The Bangalore Bench of the Customs, Excise and Service Tax Appellate Tribunal recently delivered a ruling under the erstwhile service tax law that is causing reverberations amongst funds set up as a trust. While the ruling is in the context of taxation of venture capital funds or VCFs in India, the impact of the ruling is expected to be far-reaching, with serious ramifications on set-ups similar.

The question before the Tribunal was whether a VCF set up as a “Trust” in India can be said to be providing services to its contributors/investors.
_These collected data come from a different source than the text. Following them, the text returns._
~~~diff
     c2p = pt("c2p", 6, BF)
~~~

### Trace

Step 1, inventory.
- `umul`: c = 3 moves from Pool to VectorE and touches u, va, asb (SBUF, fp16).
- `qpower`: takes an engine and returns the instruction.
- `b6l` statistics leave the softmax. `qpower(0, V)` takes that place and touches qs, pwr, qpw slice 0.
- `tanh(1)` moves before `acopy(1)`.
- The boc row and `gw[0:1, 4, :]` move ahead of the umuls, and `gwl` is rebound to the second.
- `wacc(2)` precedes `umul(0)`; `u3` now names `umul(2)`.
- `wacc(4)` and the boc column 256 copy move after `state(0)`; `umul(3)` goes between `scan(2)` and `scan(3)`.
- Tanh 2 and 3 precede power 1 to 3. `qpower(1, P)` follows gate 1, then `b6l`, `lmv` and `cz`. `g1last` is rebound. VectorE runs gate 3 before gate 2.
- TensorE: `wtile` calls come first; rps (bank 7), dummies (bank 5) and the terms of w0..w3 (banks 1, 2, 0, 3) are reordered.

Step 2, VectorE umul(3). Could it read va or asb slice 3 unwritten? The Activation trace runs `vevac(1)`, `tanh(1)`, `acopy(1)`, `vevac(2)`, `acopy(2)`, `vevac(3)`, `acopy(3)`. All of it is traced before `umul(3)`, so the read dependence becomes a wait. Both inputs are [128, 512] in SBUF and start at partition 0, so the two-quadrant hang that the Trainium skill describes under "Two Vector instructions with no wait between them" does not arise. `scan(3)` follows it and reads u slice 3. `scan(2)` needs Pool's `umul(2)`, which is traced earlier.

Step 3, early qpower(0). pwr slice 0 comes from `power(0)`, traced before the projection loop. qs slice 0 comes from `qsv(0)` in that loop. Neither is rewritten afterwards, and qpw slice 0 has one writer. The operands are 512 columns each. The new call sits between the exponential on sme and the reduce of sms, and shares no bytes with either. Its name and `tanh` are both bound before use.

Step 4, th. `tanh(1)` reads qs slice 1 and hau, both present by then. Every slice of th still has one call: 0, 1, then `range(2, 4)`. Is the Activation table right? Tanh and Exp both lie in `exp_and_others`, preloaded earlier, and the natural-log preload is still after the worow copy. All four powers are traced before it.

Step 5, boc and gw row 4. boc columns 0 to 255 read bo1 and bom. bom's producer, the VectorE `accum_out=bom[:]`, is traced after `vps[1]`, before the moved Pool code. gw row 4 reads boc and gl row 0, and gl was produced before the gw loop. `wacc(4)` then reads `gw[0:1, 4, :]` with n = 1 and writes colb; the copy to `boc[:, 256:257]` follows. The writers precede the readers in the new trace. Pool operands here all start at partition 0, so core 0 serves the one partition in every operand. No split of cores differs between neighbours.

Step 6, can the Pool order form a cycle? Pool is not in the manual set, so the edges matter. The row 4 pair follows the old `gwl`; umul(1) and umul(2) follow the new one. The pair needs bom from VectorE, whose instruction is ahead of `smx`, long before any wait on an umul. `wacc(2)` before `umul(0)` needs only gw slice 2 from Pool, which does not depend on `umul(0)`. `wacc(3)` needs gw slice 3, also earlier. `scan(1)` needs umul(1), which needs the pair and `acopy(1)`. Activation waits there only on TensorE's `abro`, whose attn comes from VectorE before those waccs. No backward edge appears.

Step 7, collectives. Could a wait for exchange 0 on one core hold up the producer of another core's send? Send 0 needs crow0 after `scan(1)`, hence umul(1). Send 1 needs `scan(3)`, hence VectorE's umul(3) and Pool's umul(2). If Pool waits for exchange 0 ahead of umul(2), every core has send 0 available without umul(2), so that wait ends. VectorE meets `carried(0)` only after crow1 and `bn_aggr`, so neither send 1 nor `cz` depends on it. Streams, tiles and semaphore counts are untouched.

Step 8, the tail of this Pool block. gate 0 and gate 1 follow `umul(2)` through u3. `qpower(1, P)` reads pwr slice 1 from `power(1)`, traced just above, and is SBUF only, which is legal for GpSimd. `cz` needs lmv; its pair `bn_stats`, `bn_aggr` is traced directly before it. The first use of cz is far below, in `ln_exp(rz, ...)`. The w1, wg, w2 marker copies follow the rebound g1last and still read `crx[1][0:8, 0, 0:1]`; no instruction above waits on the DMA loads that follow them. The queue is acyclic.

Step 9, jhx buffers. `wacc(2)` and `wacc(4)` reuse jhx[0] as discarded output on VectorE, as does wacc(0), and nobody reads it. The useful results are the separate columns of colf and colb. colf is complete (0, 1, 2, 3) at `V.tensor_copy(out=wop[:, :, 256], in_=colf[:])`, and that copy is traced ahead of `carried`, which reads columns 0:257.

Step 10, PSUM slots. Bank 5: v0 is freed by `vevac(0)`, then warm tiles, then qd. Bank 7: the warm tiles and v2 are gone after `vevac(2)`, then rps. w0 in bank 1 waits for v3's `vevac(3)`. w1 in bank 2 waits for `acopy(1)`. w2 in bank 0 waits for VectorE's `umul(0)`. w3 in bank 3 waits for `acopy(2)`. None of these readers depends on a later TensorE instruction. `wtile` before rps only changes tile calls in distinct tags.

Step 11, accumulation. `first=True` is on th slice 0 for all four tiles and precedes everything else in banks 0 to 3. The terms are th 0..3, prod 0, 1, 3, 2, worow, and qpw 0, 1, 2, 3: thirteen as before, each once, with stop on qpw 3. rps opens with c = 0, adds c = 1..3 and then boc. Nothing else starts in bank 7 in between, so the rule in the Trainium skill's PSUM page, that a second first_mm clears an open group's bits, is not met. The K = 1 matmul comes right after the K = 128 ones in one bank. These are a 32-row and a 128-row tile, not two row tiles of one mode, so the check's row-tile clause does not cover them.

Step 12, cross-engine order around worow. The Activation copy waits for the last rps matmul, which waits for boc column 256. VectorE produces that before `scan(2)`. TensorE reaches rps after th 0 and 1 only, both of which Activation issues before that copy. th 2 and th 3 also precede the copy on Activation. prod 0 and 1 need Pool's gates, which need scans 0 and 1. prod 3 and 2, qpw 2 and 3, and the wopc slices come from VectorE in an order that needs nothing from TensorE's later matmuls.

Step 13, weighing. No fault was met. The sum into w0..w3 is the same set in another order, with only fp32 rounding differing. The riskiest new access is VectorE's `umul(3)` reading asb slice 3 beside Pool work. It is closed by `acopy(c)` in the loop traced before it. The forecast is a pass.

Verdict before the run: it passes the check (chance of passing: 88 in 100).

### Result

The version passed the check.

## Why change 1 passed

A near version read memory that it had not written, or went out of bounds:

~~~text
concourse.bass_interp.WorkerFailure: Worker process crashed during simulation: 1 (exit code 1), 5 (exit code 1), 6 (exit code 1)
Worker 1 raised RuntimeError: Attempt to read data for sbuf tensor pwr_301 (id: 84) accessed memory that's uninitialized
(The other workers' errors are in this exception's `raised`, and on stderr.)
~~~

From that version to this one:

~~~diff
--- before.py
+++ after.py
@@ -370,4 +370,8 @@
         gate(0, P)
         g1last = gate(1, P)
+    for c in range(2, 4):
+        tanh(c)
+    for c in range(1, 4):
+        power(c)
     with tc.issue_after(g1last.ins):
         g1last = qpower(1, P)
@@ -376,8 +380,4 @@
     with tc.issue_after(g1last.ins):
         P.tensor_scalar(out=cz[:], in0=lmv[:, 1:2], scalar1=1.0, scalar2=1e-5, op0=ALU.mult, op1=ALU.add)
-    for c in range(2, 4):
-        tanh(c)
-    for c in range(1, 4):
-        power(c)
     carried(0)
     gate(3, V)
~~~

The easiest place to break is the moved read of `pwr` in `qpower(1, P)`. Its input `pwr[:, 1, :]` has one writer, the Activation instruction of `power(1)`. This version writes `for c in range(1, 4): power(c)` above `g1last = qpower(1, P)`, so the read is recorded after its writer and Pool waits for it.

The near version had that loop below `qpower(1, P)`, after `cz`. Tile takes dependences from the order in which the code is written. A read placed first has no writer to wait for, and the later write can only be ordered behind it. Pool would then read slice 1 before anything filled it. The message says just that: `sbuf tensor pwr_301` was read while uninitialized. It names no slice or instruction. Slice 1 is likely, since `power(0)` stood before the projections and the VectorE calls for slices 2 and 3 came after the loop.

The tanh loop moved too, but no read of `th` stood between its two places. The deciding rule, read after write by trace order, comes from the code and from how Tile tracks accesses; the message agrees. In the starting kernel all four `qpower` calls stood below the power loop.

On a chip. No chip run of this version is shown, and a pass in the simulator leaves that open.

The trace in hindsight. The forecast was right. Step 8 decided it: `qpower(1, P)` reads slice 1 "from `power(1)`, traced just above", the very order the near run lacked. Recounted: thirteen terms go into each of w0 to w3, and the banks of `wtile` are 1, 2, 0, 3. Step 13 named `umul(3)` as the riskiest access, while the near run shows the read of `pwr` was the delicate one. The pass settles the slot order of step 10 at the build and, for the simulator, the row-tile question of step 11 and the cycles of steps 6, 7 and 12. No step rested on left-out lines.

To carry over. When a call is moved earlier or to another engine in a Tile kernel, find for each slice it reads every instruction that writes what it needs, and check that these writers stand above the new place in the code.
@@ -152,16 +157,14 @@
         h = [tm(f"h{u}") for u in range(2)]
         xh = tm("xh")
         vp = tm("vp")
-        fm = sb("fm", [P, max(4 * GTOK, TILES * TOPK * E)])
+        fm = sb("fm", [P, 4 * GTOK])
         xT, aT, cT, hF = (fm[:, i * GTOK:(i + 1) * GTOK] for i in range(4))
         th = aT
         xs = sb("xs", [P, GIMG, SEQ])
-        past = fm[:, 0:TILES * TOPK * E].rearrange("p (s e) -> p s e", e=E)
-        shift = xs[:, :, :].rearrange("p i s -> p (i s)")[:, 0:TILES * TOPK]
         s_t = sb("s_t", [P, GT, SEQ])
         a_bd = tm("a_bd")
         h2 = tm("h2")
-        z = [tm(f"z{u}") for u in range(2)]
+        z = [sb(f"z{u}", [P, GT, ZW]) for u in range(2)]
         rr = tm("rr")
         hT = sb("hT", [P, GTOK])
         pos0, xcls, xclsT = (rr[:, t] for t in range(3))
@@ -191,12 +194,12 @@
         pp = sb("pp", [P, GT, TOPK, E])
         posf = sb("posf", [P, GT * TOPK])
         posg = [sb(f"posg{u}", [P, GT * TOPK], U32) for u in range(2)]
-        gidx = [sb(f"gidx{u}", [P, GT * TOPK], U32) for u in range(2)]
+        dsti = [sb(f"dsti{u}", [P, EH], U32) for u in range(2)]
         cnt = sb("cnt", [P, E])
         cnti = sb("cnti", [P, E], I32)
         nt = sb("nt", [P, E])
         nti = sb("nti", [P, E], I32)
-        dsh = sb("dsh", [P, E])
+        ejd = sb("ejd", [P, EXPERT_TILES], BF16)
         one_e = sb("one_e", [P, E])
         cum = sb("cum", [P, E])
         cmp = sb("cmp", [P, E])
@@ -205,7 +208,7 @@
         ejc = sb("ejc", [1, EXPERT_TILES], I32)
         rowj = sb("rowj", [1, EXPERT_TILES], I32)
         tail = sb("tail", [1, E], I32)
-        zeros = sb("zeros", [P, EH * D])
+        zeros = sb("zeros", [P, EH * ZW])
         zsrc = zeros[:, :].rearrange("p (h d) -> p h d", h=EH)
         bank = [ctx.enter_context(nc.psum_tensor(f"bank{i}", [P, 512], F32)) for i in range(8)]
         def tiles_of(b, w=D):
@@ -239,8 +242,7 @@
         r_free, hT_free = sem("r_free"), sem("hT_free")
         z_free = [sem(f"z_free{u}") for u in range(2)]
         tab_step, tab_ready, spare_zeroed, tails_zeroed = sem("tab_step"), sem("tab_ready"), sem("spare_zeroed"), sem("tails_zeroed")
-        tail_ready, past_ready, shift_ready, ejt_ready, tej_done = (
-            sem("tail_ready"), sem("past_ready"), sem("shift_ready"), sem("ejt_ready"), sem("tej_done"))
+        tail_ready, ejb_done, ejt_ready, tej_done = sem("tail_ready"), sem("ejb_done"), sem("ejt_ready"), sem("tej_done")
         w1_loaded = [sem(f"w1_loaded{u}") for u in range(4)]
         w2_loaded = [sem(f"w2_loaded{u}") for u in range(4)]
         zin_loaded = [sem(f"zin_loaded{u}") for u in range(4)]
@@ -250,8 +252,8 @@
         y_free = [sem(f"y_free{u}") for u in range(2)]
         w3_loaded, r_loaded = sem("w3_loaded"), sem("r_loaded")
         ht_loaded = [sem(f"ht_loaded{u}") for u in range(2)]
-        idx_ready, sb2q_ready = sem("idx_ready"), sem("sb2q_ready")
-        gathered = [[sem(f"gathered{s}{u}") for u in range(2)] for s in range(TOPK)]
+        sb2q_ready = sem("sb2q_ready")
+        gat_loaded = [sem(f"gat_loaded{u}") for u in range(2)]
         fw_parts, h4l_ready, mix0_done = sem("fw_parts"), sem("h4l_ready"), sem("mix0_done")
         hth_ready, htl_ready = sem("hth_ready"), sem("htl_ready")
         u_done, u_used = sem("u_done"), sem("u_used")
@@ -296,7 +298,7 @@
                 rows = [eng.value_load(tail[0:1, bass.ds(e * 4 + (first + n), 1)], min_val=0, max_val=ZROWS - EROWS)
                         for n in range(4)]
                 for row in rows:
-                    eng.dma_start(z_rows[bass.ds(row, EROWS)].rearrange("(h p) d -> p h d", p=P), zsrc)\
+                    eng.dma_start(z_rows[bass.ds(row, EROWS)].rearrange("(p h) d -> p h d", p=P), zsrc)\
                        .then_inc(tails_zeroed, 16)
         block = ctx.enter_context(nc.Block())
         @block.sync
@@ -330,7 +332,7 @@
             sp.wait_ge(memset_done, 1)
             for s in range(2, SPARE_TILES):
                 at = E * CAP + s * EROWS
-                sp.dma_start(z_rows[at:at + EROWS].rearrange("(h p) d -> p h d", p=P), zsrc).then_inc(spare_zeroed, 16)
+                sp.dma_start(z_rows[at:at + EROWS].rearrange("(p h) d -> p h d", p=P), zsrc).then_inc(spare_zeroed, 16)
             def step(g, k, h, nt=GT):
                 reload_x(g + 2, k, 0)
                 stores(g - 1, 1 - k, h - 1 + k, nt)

VCFs are pooled investment funds that manage investors’ money. These are investors who seek private equity stakes, typically in start-ups and small to medium-sized enterprises, with a strong growth potential. These investments are characterized as high-risk and high-return opportunities. It has been a common practice for the funds to be set up as trusts and hitherto; Trusts did not consider themselves covered under the ambit of the service tax law on grounds that they are a mere pooling vehicle with a pass through status in tax matters. Interestingly, while the Indian income tax laws provided for specific provisions that taxed the income of Trusts, no similar provision was included in the service tax laws.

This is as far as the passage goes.